For communists in Cowdenbeath, the fall of the wall was “like telling a Christian there was no God”, as former communist councillor Alex Maxwell put it.

With the barrier between East and West gone, the brutal reality of life in the Soviet Union could no longer be dismissed as anti-communist propaganda.

“What you believed was happening in the Soviet Union wasn’t happening at all.

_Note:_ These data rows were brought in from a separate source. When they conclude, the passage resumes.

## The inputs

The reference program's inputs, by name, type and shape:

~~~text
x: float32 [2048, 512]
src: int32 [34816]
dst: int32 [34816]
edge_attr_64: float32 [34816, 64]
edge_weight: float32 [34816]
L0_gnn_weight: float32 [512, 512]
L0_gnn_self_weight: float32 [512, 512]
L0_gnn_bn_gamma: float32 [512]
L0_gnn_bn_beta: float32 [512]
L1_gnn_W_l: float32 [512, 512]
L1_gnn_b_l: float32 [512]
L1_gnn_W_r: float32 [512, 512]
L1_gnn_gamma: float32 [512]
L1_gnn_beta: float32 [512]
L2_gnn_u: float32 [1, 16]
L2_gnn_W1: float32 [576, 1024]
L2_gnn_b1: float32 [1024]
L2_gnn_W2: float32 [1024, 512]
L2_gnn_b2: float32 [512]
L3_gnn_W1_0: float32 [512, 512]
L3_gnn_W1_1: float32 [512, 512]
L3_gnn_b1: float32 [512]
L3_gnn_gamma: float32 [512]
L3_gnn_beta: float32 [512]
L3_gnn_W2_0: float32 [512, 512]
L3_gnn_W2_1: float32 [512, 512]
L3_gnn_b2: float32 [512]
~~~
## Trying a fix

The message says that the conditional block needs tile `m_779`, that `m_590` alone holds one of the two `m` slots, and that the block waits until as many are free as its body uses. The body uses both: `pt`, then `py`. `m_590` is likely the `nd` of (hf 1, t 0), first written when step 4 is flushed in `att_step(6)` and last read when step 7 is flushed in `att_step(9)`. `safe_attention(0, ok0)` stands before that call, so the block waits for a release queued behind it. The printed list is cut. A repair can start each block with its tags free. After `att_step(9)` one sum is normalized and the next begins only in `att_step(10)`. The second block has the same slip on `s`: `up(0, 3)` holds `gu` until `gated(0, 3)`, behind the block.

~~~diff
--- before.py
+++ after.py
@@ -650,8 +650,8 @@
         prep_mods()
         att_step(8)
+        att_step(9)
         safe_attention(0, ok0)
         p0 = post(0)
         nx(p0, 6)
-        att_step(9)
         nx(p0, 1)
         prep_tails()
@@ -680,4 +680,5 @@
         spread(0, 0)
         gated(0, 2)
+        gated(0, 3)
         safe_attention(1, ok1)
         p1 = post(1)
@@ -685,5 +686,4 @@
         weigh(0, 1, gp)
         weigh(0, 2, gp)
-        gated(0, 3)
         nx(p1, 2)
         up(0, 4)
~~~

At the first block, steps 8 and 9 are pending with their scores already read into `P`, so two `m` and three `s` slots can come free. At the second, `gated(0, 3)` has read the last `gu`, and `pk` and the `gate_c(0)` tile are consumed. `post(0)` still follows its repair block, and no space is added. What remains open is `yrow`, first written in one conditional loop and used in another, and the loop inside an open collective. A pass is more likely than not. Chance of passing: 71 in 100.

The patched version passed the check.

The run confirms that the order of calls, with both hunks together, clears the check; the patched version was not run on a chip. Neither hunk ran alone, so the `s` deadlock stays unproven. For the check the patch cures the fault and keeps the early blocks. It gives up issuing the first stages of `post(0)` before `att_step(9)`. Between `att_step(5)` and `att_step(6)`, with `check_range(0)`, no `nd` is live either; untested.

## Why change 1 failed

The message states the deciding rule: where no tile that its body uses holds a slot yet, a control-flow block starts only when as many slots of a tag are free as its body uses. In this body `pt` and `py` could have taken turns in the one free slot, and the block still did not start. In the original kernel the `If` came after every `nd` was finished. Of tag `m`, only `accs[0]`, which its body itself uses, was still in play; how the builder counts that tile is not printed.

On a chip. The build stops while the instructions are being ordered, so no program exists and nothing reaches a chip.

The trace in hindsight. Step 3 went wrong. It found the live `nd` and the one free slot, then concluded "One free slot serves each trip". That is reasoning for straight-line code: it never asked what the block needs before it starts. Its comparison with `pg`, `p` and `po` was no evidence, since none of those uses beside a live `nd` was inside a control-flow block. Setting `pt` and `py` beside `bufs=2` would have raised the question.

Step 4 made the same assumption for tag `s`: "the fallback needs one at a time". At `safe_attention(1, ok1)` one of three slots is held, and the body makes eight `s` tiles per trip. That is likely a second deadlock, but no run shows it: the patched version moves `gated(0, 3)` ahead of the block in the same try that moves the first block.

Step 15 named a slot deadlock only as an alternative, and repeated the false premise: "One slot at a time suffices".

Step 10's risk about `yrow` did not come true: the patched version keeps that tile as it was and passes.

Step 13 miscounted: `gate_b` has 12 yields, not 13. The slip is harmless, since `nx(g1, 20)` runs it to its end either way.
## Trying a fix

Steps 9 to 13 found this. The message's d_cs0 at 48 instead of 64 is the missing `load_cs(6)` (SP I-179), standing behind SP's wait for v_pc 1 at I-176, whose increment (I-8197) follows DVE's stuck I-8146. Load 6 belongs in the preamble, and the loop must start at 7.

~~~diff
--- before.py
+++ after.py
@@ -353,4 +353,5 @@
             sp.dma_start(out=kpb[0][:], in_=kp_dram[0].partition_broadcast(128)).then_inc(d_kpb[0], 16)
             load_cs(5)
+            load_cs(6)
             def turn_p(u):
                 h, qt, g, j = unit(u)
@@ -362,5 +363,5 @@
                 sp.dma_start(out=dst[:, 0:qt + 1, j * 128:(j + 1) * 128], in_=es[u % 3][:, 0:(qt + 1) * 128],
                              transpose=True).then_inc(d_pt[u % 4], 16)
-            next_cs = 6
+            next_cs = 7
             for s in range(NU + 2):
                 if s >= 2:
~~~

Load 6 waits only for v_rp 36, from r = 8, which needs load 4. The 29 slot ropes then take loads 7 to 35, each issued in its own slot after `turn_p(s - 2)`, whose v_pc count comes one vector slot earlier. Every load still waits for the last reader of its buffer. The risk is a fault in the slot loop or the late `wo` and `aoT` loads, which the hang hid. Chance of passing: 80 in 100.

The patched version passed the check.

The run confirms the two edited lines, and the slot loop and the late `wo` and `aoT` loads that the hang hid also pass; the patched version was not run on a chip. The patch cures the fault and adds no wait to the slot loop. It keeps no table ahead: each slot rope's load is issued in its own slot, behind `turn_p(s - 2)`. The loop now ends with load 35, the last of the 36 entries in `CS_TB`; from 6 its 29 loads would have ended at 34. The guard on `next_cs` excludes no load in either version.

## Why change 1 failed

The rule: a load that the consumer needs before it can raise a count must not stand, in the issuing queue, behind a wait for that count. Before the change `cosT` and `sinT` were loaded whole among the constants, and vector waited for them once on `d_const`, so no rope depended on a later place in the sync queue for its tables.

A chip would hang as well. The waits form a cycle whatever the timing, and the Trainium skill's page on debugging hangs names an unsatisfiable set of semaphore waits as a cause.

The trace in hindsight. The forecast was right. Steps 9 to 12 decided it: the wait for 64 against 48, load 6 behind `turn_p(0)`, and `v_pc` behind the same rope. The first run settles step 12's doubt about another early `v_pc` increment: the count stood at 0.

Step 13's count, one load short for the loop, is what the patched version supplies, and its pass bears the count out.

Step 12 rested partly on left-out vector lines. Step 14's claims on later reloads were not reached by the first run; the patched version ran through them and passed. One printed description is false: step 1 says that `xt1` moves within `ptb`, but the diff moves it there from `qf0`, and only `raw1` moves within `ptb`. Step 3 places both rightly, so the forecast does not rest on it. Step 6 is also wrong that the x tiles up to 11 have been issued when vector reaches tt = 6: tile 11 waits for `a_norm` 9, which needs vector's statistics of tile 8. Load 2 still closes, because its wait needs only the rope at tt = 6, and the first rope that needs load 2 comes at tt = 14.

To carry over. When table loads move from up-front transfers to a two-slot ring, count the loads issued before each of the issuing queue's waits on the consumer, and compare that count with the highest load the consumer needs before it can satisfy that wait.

It was something different,” says Clarke.

Four decades on, the material conditions that sustained Fife’s pit villages – and its communists – are gone. The mines are closed and Clarke is able to win votes not because of his belief in a new socialist order, but because he works tirelessly to get council houses renovated and community centres opened.

“People like Willie, he’s a great guy and he gets things done,” says Michael Payne, who works at the local community centre in Ballingry.

Clarke was instrumental in securing funding for this state-of-the-art facility that opened in 2012 to replace a series of diffuse, dilapidated facilities dotted across the adjacent pit villages.

Clarke has one last political wish: Scottish independence. He was very active in the “yes” campaign in the recent referendum. Although the vote was lost, he says Scotland will become independent someday.

“If it doesn’t happen now it’ll be happen in the future. Maybe I’ll not see it, but it’ll happen,” Clarke says.